▶ _Action item_
Search the data for the word "into" and copy each line that has it.

Recorded data
-- -- --

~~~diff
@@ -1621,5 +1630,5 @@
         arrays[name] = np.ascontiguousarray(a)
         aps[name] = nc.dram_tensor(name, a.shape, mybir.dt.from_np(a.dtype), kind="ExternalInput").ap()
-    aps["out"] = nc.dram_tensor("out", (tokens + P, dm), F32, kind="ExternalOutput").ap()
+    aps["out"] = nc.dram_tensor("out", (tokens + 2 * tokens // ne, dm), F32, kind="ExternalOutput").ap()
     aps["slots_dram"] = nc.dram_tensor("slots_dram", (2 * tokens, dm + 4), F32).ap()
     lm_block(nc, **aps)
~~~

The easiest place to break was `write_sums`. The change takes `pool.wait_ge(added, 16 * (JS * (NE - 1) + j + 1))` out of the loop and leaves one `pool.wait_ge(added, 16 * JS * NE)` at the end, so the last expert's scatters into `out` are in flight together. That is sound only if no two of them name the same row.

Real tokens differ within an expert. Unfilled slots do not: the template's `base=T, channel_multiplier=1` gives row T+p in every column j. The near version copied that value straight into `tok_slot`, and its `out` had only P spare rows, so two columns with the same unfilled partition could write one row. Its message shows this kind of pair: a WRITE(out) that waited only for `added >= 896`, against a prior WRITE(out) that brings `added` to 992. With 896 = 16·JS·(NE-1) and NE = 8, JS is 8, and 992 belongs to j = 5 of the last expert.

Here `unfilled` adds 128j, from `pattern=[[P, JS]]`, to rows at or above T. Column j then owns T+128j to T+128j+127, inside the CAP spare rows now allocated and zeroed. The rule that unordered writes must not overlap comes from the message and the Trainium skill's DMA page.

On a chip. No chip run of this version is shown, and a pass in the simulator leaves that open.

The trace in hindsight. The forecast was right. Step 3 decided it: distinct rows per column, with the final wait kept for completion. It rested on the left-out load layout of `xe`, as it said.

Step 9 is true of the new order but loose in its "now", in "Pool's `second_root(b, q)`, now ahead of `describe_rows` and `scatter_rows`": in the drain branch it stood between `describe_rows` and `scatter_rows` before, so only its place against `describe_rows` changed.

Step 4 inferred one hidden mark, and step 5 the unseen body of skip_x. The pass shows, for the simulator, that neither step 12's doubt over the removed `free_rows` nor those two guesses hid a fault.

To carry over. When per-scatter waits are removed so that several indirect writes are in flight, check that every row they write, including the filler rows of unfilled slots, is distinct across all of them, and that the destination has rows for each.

-- -- --

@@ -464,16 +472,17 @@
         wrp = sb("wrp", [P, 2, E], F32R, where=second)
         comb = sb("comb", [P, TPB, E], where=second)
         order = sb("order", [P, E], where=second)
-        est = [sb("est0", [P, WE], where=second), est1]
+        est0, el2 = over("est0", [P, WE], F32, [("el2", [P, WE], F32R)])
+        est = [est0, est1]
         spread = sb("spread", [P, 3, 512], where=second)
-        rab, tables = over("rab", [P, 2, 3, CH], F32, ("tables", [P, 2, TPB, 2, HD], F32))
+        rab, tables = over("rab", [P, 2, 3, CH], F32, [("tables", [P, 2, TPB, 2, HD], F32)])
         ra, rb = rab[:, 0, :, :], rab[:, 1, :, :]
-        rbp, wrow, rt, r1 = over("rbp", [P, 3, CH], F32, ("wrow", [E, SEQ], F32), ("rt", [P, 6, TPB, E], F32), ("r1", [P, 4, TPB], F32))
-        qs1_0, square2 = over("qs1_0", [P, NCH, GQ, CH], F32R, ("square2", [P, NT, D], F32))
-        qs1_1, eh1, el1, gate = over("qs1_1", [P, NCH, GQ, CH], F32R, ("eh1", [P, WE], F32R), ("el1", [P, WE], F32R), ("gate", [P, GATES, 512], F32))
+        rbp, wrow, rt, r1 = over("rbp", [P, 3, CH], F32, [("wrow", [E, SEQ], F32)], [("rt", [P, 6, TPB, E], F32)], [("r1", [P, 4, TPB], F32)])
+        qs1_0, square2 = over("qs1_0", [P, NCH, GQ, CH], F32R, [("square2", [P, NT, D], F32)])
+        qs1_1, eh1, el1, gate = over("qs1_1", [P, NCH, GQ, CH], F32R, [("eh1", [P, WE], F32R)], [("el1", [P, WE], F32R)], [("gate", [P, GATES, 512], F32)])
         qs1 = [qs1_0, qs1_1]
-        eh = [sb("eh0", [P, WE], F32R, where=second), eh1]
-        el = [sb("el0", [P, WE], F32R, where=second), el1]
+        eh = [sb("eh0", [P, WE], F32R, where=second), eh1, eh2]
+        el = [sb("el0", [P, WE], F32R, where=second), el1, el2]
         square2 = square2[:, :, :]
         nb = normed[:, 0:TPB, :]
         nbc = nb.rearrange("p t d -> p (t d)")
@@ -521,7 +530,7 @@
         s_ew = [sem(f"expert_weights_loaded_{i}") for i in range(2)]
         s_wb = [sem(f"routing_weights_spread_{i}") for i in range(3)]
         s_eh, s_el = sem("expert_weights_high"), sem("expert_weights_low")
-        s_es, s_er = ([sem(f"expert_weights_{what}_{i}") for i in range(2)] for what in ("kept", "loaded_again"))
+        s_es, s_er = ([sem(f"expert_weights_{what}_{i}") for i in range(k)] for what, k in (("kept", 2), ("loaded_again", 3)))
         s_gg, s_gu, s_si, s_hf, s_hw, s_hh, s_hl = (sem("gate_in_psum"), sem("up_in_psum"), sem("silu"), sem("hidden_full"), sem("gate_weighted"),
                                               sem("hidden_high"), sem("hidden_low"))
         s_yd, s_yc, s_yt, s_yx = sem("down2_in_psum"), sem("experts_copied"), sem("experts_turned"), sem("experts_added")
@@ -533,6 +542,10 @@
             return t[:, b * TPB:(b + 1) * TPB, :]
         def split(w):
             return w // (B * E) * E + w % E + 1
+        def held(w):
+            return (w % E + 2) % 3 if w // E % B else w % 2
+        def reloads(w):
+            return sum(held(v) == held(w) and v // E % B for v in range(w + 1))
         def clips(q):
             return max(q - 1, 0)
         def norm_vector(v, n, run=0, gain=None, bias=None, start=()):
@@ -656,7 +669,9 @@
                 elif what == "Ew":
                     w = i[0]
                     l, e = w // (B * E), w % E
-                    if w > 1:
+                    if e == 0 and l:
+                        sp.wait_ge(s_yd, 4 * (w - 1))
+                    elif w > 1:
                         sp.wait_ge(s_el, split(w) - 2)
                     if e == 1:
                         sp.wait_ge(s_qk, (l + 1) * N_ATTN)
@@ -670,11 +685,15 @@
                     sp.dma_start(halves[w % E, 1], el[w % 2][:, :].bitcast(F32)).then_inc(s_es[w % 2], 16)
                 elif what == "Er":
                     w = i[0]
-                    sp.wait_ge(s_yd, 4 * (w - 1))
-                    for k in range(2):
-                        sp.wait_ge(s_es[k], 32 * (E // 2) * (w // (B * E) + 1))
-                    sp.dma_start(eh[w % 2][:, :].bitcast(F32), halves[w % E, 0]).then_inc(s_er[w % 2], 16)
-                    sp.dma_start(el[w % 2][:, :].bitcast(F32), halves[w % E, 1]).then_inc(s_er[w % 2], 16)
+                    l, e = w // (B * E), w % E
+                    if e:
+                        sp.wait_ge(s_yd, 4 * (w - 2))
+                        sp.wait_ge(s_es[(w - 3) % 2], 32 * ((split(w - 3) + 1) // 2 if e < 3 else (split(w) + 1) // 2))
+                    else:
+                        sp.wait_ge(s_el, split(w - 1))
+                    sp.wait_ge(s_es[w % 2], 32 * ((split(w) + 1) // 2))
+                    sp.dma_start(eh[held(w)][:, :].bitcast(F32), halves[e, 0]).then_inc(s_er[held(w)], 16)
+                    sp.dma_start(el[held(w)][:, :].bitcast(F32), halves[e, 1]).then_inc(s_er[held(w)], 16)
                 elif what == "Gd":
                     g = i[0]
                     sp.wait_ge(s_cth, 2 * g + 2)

-- -- --

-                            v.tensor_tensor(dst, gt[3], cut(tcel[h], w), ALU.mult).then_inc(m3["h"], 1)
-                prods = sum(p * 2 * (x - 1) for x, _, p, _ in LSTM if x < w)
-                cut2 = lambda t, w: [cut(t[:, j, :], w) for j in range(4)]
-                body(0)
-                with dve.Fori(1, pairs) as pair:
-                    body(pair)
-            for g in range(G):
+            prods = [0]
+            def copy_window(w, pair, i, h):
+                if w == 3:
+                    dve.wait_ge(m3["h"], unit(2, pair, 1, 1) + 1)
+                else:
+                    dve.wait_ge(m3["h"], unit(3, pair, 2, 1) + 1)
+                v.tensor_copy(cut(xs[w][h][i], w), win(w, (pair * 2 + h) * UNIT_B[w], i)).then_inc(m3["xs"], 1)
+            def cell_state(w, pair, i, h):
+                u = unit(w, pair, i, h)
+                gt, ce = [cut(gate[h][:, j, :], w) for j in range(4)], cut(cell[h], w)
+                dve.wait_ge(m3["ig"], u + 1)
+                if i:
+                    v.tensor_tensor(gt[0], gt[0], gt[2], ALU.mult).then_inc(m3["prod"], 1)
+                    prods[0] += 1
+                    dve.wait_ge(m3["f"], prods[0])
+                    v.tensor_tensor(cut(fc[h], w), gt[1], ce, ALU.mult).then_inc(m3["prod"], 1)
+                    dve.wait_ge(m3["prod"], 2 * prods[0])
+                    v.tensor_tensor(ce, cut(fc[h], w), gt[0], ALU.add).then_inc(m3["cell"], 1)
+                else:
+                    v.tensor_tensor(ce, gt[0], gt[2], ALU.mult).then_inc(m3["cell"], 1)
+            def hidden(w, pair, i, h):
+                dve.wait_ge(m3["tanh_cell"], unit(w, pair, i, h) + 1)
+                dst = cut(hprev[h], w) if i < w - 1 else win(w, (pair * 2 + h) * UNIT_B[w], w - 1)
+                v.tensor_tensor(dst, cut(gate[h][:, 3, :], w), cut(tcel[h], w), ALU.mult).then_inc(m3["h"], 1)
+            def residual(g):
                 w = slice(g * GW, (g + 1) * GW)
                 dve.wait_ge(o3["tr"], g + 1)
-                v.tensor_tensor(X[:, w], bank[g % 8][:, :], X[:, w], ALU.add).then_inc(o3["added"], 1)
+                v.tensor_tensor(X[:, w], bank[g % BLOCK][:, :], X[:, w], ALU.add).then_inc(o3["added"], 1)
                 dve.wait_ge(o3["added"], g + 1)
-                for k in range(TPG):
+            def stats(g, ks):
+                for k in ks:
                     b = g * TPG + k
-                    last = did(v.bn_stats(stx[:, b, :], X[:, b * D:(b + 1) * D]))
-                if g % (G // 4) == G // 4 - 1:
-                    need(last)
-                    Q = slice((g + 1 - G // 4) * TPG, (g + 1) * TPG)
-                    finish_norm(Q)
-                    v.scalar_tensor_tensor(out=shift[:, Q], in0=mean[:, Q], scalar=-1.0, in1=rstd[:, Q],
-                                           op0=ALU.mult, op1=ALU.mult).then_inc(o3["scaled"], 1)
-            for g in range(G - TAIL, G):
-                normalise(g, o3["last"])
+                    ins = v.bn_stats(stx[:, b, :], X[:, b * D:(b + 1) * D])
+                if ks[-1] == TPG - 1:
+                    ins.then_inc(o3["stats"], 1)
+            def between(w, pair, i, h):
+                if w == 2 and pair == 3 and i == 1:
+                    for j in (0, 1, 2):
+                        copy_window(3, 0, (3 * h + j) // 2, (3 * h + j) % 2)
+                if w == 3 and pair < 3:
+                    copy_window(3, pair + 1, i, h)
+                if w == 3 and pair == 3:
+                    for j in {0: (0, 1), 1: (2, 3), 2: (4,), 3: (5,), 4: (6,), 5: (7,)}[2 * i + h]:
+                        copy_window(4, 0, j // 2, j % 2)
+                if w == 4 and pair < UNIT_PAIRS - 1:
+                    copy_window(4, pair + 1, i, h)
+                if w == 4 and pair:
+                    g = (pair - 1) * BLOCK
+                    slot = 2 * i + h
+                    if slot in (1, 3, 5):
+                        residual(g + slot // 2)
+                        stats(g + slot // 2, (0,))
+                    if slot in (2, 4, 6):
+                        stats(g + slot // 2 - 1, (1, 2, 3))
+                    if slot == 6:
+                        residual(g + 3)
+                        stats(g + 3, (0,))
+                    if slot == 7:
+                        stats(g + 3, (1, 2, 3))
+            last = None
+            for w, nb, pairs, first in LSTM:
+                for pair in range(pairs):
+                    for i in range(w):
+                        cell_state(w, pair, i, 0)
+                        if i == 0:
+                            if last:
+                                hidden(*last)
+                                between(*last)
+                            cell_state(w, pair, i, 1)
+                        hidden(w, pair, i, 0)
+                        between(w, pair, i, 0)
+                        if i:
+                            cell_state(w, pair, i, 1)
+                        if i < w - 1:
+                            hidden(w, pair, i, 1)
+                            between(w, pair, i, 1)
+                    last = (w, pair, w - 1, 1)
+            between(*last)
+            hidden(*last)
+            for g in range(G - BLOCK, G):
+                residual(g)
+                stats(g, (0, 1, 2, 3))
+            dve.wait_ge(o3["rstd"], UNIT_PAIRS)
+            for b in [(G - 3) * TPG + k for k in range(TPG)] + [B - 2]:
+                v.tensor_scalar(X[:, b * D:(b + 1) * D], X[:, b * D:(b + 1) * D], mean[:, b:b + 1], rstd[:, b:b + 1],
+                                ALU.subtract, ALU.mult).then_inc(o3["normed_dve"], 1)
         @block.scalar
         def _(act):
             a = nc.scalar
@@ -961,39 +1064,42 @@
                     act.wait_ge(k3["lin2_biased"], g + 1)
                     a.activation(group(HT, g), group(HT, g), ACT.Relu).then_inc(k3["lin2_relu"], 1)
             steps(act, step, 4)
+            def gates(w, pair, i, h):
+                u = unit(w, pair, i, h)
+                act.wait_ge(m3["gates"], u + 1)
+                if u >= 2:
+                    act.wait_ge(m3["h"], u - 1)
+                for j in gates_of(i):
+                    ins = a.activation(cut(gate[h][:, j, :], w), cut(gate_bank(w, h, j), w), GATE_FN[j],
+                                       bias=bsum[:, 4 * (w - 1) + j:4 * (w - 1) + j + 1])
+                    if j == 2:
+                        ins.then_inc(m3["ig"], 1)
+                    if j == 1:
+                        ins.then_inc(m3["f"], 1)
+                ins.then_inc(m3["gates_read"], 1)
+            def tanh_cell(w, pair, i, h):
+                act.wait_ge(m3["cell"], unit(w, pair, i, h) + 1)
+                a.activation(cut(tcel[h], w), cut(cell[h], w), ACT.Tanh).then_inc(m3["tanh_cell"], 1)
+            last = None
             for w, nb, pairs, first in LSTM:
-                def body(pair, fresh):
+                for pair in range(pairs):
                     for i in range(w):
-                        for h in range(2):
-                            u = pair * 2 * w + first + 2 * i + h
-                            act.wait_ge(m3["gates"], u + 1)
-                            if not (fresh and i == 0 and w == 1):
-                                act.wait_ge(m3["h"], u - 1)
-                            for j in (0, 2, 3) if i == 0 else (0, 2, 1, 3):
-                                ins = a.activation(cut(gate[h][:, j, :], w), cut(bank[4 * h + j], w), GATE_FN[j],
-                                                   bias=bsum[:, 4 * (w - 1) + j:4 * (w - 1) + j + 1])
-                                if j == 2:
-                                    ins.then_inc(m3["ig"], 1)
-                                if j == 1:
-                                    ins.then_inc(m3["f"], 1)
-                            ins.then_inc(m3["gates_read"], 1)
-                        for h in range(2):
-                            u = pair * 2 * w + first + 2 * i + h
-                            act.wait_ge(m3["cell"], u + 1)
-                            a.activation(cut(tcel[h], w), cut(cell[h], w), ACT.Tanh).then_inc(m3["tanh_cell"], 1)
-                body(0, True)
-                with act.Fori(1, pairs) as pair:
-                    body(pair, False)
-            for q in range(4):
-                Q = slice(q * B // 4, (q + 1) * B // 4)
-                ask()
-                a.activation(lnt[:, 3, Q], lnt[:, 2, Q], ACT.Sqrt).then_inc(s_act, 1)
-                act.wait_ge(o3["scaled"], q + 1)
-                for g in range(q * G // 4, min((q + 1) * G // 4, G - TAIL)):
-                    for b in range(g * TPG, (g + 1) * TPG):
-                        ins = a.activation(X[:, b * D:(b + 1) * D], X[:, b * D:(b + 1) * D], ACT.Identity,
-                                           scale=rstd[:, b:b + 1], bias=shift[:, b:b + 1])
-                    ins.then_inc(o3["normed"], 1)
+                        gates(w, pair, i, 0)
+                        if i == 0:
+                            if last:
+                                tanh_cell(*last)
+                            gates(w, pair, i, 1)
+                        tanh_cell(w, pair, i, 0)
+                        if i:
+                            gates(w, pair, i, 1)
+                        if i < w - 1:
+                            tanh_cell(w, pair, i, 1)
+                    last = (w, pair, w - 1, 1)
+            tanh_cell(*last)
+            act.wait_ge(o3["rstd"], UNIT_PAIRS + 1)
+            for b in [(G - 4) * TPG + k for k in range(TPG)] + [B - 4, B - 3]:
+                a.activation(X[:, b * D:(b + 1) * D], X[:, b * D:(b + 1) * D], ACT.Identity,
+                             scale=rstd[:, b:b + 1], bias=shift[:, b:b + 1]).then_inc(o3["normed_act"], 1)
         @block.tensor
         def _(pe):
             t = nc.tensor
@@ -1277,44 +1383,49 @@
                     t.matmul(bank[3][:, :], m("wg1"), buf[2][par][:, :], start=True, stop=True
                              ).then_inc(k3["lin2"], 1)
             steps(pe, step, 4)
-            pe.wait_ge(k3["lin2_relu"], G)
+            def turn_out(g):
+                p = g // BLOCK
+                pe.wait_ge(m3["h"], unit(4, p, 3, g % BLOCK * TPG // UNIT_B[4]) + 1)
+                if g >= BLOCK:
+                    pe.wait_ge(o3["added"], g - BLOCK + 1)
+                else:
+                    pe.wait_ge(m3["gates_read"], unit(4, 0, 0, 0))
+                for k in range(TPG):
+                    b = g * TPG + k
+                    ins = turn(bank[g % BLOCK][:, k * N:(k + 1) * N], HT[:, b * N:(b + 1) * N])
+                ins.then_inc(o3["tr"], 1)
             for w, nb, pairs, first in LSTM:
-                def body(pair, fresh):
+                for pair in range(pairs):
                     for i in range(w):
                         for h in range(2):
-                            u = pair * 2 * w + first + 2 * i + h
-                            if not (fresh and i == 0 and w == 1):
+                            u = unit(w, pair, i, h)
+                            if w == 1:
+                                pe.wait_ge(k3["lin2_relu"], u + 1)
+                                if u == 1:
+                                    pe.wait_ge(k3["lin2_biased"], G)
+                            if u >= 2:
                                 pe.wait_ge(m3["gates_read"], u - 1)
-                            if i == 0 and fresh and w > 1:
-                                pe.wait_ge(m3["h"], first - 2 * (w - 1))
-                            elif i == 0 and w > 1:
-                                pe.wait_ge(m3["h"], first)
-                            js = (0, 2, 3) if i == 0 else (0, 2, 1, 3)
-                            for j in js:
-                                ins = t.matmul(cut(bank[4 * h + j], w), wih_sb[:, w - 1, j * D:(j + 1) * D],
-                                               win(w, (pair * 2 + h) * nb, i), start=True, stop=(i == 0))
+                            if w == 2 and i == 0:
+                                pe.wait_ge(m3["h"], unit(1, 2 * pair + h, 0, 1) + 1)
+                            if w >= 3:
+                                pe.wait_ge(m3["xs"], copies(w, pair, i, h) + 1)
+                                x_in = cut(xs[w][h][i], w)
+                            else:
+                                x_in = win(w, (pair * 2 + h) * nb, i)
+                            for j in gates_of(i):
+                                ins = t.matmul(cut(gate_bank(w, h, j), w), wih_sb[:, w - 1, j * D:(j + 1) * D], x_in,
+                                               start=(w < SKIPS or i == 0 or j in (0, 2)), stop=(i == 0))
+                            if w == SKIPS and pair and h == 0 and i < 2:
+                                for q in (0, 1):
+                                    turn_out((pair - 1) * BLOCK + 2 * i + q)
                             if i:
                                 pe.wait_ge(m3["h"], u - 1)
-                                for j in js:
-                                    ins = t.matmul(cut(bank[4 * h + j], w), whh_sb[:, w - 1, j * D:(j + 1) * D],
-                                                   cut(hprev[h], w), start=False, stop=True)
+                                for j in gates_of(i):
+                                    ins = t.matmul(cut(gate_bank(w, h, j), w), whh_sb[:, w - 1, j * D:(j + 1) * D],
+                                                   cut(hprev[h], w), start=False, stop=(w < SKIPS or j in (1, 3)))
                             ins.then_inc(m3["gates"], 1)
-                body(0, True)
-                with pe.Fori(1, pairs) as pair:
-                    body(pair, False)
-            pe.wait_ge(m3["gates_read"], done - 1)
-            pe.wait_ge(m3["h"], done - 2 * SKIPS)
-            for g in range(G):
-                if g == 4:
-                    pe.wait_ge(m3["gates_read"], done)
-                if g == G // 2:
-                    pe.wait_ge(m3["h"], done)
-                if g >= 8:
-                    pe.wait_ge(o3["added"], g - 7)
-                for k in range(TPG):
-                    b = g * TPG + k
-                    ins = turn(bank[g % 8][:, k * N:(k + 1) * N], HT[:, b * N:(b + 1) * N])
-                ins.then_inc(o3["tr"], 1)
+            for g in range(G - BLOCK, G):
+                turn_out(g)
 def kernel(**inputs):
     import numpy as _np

-- -- --

▶ _Solution to the problem_
The easiest place to break was `write_sums`. The change takes `pool.wait_ge(added, 16 * (JS * (NE - 1) + j + 1))` out of the loop and leaves one `pool.wait_ge(added, 16 * JS * NE)` at the end, so the last expert's scatters into `out` are in flight together. That is sound only if no two of them name the same row.
Real tokens differ within an expert. Unfilled slots do not: the template's `base=T, channel_multiplier=1` gives row T+p in every column j. The near version copied that value straight into `tok_slot`, and its `out` had only P spare rows, so two columns with the same unfilled partition could write one row. Its message shows this kind of pair: a WRITE(out) that waited only for `added >= 896`, against a prior WRITE(out) that brings `added` to 992. With 896 = 16·JS·(NE-1) and NE = 8, JS is 8, and 992 belongs to j = 5 of the last expert.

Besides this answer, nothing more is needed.